For those of you that keep track of capitalized costs in your model, we capitalized 38 million of G&A and 12 million of interest expense during the second quarter and we expect those items to run at about this level in the third and fourth quarters of this year.
That ends my prepared remarks. We'll open up the call to your questions at this point.
Operator
Thank you. At this time we will begin our question-and-answer session using our polling feature. If you after question or a comment you may press star 1 on your telephone touch pad, and should you need to cancel you may press star 2. If you are using speaker equipment, you may need to pick up your handset prior to pressing star 1. Once again, if you have a question or comment, please press star 1 and star 2 should you need to can sell. One moment while the questions register.
Our first question comes from Mark Meyer from Simmons.
Good morning, this is Brian in for Mark. I wondered if you could go through the numbers on the head count, what the Ocean integration again. Missed a couple of those. Hello?
- Vice President of Communications and Investor Relations
Mark, we couldn't hear the question. Could you repeat it, please?

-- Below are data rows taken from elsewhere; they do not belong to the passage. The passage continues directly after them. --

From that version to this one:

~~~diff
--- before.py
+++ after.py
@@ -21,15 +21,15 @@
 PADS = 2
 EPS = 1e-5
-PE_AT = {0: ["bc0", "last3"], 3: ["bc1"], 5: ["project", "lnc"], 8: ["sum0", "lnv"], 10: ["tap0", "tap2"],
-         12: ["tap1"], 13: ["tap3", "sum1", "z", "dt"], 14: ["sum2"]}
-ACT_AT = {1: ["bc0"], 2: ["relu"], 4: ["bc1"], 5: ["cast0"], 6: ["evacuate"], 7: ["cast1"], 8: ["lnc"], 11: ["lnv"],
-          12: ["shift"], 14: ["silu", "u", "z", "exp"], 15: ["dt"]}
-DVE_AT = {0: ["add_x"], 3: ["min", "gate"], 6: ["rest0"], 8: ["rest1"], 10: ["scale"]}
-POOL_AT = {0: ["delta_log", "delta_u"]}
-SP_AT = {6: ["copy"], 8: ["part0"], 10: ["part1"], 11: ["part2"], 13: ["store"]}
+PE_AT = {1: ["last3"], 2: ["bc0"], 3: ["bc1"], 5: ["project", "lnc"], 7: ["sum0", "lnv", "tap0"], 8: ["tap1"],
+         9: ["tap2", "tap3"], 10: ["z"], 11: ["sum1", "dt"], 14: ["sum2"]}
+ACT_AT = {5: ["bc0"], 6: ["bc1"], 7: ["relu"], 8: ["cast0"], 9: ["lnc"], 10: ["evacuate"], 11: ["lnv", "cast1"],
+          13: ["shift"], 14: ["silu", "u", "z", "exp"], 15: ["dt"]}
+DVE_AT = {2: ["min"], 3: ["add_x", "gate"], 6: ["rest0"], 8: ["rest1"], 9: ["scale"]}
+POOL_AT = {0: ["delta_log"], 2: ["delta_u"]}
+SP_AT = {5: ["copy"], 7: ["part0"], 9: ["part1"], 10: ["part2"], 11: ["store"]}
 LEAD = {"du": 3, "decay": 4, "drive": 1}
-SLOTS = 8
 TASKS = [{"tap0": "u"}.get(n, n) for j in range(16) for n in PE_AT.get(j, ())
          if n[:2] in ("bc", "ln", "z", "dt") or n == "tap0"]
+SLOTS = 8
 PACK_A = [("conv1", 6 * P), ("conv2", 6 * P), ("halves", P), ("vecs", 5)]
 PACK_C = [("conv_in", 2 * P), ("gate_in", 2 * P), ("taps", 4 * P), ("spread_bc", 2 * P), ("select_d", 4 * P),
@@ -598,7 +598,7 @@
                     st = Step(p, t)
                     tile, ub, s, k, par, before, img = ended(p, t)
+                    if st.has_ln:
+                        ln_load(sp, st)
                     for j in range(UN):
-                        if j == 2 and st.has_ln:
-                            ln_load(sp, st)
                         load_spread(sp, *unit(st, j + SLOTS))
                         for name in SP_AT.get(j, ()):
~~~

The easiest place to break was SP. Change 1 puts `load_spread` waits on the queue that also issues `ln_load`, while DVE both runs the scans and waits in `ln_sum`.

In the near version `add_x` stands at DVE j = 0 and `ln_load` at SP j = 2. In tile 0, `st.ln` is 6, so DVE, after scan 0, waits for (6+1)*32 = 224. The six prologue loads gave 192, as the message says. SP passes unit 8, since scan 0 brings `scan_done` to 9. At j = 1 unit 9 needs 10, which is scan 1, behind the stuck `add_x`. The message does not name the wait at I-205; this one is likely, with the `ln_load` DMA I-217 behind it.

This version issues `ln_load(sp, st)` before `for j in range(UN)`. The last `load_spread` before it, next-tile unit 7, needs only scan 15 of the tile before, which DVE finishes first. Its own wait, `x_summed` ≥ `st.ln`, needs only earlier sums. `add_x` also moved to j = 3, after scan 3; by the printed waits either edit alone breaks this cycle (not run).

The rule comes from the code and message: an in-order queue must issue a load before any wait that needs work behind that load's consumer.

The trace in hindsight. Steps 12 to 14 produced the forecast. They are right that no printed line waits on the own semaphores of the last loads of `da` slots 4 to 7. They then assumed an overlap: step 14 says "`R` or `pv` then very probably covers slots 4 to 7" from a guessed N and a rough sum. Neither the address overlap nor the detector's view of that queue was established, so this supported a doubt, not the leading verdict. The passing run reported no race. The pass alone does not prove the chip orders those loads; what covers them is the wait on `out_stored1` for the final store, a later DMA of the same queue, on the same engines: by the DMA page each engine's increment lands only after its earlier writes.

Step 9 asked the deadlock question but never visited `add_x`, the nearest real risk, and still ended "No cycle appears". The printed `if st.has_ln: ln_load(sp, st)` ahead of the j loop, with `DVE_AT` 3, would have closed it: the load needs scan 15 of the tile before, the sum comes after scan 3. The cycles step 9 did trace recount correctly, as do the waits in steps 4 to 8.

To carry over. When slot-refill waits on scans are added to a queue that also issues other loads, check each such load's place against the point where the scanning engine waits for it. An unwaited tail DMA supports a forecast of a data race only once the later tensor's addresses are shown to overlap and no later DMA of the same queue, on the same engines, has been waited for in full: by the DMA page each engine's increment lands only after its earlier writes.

This is Ryan in for Mark. Wondered if you could go through the Ocean integration numbers on head count again. I missed a couple of those. Hello?
- Vice President of Communications and Investor Relations
Are you on a speakerphone?
I've picked up.
- Vice President of Communications and Investor Relations
Okay. And you've asked for ocean integration -- I'm sorry, you were cutting out.

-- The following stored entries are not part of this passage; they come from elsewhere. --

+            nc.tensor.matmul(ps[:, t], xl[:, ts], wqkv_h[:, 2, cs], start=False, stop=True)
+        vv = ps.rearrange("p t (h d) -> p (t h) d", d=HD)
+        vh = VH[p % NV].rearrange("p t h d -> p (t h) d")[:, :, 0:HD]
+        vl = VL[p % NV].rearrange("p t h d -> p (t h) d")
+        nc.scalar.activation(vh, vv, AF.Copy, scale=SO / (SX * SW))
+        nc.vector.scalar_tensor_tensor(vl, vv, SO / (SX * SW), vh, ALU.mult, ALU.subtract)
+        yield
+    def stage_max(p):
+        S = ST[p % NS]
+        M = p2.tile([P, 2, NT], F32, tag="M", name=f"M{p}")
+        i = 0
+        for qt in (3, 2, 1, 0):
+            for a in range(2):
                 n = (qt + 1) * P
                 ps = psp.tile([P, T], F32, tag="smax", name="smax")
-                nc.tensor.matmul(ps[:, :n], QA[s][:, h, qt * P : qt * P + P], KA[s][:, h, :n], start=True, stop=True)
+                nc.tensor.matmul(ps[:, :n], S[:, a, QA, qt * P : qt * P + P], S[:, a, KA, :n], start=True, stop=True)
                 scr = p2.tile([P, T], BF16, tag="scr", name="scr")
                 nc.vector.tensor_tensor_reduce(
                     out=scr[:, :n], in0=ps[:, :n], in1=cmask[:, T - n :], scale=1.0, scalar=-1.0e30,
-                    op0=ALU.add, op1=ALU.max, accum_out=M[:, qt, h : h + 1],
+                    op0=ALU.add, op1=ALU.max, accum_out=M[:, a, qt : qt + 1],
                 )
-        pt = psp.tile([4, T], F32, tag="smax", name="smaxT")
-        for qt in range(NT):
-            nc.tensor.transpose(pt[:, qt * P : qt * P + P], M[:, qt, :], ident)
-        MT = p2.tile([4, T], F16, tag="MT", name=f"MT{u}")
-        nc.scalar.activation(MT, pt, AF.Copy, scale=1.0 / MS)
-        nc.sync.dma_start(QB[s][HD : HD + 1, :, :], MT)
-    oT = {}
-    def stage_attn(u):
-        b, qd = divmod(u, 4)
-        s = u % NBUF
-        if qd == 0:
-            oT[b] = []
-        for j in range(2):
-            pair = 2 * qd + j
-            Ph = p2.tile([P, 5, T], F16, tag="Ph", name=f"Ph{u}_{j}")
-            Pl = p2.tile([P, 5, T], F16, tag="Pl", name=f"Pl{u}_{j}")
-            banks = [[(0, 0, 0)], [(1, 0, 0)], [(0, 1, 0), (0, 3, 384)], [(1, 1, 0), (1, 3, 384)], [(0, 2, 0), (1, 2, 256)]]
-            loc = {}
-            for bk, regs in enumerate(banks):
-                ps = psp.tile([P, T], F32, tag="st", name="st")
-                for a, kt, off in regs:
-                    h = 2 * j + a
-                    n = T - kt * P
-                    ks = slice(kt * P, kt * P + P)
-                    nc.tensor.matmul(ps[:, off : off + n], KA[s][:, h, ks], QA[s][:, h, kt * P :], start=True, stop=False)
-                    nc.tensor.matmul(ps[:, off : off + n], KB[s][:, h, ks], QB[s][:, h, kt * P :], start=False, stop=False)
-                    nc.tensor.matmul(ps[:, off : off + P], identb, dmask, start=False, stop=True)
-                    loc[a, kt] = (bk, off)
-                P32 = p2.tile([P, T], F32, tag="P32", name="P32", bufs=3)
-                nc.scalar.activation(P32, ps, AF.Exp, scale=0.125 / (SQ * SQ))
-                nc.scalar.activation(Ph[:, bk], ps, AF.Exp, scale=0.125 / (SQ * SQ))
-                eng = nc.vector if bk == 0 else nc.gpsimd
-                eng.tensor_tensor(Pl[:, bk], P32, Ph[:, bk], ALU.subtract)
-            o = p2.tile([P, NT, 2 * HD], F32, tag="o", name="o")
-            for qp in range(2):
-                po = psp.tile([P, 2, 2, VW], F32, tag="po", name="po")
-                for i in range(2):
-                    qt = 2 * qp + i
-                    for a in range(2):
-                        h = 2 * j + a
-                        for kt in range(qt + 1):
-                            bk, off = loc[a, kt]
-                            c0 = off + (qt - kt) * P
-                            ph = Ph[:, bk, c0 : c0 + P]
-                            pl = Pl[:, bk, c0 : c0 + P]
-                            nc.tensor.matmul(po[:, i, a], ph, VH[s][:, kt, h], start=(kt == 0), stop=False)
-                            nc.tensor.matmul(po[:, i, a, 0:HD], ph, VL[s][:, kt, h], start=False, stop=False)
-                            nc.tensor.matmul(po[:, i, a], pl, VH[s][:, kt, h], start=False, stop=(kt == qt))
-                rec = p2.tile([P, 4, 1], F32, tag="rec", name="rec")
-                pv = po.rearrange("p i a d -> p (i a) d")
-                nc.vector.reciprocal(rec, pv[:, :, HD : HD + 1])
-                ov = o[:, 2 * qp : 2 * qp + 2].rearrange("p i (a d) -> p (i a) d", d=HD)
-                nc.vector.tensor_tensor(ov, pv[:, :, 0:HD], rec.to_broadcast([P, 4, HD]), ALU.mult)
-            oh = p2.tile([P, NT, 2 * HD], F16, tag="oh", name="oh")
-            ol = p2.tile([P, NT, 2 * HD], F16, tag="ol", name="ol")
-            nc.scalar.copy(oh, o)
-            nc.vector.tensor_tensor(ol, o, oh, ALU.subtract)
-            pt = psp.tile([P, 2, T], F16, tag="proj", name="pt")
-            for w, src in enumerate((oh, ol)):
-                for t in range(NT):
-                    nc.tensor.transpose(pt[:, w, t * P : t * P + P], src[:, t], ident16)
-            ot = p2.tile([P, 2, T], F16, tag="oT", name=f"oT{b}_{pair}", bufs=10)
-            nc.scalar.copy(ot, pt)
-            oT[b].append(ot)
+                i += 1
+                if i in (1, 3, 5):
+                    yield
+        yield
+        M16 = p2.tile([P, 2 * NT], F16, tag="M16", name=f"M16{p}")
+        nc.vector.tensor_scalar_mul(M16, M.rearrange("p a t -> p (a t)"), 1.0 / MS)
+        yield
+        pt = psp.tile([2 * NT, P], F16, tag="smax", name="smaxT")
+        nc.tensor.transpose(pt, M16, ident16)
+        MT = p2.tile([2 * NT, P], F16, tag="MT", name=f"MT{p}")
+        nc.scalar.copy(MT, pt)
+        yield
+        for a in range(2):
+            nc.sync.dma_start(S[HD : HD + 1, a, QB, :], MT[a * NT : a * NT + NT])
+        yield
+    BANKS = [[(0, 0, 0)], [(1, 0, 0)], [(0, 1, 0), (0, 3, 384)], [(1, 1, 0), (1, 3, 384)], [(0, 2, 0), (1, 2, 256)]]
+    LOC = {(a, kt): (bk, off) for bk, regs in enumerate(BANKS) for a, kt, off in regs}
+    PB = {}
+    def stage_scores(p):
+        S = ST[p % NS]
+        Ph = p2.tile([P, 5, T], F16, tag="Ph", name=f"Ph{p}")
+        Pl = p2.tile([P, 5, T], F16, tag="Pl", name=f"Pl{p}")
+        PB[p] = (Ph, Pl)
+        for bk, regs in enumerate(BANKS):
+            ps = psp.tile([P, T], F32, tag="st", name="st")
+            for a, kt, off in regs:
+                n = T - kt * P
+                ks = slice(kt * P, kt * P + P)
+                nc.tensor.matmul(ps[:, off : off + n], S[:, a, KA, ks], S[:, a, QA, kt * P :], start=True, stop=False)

Okay. Looking for Ocean integration numbers as you related them on the head count.
- Vice President of Communications and Investor Relations
Yeah. Apparently we've got a problem with the connection. Let's just move to the next question. We'll try to attempt to answer your question later. I'm sorry.
Operator
Thank you and our next question comes from Phil Pace from Credit Suisse First Boston.
Hey, Vince, can you hear me?
- Vice President of Communications and Investor Relations
We can hear you great, Phil.
I was just curious, you went over the horizontal work in the Barnett pretty quickly. How many wells were on line and how are they performing, and how many of those represent data points outside of the core area, and what does that tell you in terms of proofing up some of the acreage out of the core area?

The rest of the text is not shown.